Петипа был великим балетмейстером, французом по происхождению. Он так и не выучил русского языка, хотя приехал в Санкт-Петербург совсем молодым и оставался на службе в театре до самой смерти. Возможно, отец не всегда сохранял беспристрастие, но из его слов у меня создалось впечатление, что актеры скорее боялись Петипа, нежели любили. Он обладал почти безграничным влиянием на директора Всеволожского и делал la pluie et le beau temps[3] в театре. В мое время каждый имел доступ к директору, обычно принимавшему посетителей два раза в неделю. Любой актер мог прийти к нему и излить свои горести. Но Всеволожский никогда или, по крайней мере, очень редко принимал актеров. Только Петипа пользовался его благосклонным вниманием.

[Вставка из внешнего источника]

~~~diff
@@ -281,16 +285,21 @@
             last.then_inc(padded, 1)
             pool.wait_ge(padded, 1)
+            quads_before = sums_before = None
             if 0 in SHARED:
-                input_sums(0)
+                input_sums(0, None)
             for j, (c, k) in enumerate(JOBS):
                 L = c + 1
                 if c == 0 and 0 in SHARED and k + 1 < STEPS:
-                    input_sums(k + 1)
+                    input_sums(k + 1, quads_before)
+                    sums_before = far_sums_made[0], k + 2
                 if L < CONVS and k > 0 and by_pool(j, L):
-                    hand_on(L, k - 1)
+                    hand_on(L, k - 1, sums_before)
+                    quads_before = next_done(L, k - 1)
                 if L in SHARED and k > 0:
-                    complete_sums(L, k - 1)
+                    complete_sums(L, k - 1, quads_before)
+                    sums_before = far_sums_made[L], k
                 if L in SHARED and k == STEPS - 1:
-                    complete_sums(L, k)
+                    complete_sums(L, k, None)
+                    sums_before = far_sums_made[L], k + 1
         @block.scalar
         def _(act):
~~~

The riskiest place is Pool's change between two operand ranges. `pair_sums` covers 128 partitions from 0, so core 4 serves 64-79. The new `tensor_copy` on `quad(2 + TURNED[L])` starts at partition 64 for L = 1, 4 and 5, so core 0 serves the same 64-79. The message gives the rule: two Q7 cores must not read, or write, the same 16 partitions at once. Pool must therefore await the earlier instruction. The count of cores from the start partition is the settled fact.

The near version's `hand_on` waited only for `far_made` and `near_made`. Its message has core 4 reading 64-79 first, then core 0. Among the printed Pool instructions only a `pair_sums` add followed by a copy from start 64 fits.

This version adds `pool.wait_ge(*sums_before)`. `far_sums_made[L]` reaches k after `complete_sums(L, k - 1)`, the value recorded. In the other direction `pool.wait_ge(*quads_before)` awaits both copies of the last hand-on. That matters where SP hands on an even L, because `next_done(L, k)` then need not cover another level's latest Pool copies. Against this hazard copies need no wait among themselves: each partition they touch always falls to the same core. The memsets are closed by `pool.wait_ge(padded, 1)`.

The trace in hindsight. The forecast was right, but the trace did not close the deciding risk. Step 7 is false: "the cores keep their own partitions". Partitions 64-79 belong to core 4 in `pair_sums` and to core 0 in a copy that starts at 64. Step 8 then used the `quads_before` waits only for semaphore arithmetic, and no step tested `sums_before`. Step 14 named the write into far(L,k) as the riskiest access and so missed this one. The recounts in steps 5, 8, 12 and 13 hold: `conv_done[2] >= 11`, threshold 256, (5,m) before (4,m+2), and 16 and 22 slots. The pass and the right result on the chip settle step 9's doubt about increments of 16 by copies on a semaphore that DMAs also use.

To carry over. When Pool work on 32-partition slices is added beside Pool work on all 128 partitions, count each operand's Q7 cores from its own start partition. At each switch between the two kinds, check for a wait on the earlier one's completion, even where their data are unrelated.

Мой отец был учеником Петипа, а какое-то время даже его любимцем. Что испортило их отношения, я не знаю. Отец обладал большим талантом к имитации. Он всегда отмечал, что Петипа талантливый хореограф, одаренный богатым воображением, и замечательный педагог, но далеко не блестящий танцор. И отец часто высмеивал его танец и исполнительскую манеру, используя весь арсенал ложного пафоса: дрожащие колени, блуждающий взгляд, зубовный скрежет и топот ног. Мы, дети, постоянно просили отца исполнить сцену из «Фауста», как ее играл Петипа. Но мама обычно говорила:
– Лучше бы ты, Платон, держал язык за зубами; твои добрые друзья и веселые собутыльники с радостью донесут о твоих насмешках.